Cuidar al cuidador

¿Por qué no podemos descansar cuando intentamos dormir sentados?

Para comprenderlo, hay que analizar las cinco fases del sueño en las que perdemos tono muscular e incluso la consciencia del entorno que nos rodea. Es en la quinta fase del sueño, la denominada fase (REM) “movimiento ocular rápido” en la que el celebro sufre una mayor “desconexión”.

Durante el sueño REM, aparte de los movimientos oculares rápidos, el cerebro envía señales a la médula espinal para crear una parálisis temporal de los músculos. Un tipo de desconexión corporal para evitar lesionarnos a nosotros mismos mientras dormimos.

La parálisis parcial y la pérdida de tono muscular dificultan tener la postura erguida de la espalda y cuello en posición vertical, razón por la que, si estamos en posición sentada, siempre tendemos a reclinarnos o acostarnos hacia un lado apoyando la cabeza donde más “cómodamente podamos”.

Cuando dormimos sentados, las piernas se entumecen, terminamos torciendo el cuello o girando la columna en posiciones que nos hacen despertarnos doloridos e incómodos, con lumbalgia, tortícolis, además de otras dolencias diagnosticables.
El descanso en posición sentada difícilmente podrá ser tan reponedor como en posición horizontal.

Estudios sobre el descanso del cuidador

Estudios como Sleep in caregivers: what we know and what we need to learn, de McCurry SM1, Song y, Martin JL, u otros publicados por el Observatorio Global del Sueño, ya demuestran que los trastornos del sueño son frecuentes en los cuidadores y se asocian con resultados físicos, médicos y funcionales negativos. Hay evidencias claras y científicas que respalda la interacción entre la pérdida de sueño, el estrés del cuidador y la vulnerabilidad a las enfermedades crónicas.

En un proyecto del Dr. Germán Prados García (Departamento de Enfermería de la Facultad de Ciencias de la Salud, Universidad de Granada) financiado por la Consejería de Salud en 2017, 87,2% de loscuidadores pasan la noche en un sillón junto al paciente. Considerando factores ambientales, como la temperatura, la luz, el ruido, la actividad de los sanitarios y la propia superficie de descanso del cuidador, es esta última la que con diferencia se asocia con una peor calidad de sueño del cuidador durante la hospitalización de su familiar.

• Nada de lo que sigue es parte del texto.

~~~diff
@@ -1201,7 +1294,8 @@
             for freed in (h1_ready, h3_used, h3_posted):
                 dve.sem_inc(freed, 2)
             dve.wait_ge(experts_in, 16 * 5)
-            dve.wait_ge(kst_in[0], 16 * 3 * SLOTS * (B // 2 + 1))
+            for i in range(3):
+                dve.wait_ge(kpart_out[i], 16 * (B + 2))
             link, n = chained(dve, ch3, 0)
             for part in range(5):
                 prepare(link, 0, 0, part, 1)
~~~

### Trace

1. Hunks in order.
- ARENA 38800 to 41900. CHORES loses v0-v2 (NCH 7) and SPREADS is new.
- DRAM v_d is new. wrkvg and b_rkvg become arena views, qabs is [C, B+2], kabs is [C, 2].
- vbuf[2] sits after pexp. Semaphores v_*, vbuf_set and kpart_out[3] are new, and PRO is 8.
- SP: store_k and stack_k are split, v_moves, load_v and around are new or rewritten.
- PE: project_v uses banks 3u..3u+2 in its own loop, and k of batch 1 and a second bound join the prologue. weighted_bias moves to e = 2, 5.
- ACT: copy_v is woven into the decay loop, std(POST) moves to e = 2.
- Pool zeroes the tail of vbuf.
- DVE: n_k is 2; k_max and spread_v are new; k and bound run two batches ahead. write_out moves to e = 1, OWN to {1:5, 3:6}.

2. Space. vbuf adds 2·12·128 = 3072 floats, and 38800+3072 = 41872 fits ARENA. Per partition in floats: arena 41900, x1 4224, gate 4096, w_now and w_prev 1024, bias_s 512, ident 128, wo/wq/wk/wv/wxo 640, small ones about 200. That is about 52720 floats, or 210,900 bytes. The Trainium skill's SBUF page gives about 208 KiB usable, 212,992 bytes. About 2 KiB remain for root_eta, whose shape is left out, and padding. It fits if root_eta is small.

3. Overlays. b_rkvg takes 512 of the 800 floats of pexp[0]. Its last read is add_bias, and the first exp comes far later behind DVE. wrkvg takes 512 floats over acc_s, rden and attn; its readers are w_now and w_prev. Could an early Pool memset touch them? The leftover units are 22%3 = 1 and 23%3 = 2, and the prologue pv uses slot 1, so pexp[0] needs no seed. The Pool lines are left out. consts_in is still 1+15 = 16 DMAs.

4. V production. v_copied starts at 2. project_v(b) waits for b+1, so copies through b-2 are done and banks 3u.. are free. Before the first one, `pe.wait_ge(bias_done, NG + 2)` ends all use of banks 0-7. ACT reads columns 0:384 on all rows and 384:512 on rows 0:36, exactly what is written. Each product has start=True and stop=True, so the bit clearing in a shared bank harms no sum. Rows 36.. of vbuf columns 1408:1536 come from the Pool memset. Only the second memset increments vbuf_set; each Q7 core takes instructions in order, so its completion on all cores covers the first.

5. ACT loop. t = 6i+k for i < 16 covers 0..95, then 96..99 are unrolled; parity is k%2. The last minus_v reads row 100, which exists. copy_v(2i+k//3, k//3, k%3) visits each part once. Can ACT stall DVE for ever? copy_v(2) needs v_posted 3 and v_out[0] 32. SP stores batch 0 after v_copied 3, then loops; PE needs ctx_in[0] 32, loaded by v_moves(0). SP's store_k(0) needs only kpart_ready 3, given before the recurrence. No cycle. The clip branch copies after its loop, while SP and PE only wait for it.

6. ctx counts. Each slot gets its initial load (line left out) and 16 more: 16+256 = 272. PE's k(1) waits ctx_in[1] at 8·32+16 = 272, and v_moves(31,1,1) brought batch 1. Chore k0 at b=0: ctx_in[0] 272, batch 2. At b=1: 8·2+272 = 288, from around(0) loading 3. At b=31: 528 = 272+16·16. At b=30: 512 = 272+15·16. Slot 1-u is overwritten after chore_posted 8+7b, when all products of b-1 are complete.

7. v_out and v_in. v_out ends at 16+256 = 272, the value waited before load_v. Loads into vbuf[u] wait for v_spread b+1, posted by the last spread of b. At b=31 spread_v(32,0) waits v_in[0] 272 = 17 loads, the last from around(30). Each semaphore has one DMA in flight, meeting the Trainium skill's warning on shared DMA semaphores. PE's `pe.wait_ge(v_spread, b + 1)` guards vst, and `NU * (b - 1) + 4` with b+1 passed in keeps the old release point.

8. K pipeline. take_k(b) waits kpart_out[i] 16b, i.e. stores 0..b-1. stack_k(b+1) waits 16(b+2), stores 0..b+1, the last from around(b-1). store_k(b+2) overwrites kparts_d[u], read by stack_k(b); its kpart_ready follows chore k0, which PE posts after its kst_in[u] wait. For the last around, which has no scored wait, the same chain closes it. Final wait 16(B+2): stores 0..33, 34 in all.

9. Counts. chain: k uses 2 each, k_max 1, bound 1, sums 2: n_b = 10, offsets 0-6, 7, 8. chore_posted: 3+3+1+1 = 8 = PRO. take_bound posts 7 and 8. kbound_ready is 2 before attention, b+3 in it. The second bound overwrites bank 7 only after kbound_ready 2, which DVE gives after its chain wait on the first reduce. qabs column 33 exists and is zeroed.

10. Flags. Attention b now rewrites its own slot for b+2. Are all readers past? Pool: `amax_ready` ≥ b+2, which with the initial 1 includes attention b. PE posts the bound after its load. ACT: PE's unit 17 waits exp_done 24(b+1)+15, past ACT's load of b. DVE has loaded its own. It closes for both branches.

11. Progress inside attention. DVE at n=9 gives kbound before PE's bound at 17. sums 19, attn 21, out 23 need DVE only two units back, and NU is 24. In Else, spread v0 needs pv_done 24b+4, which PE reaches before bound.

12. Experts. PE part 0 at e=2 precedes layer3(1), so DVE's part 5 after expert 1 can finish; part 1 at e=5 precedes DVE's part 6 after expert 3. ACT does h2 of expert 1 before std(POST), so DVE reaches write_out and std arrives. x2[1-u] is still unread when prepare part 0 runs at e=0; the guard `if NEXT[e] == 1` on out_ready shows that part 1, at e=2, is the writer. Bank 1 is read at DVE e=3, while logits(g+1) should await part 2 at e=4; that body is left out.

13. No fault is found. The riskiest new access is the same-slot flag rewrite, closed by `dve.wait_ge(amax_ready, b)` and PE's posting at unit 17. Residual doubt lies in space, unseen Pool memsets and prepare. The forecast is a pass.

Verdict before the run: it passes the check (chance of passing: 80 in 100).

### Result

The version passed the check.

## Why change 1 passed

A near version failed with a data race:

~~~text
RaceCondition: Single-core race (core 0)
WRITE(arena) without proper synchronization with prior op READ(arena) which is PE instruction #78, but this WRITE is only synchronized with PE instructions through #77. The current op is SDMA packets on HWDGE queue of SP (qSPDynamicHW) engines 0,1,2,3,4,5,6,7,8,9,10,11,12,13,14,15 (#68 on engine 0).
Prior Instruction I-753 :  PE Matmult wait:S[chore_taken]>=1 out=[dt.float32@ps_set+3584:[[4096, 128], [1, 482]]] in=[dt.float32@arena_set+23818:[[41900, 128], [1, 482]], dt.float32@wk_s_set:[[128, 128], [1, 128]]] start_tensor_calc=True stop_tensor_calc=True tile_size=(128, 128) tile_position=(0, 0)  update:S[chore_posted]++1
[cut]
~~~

Para el Observatorio Global del Sueño el rol de cuidador puede dificultar la regularidad de los horarios de descanso. Los trastornos del sueño pueden afectar negativamente al bienestar general del cuidador y repercutir también en el paciente. Dormir poco o mal hace que el estado de ánimo se resienta y esto afecta de un modo u otro a quienes están cerca. Las personas enfermas a menudo son más sensibles al trato que reciben, y existe cada vez más evidencia médica de la relación positiva del bienestar físico y emocional con la mejora y el manejo de las enfermedades.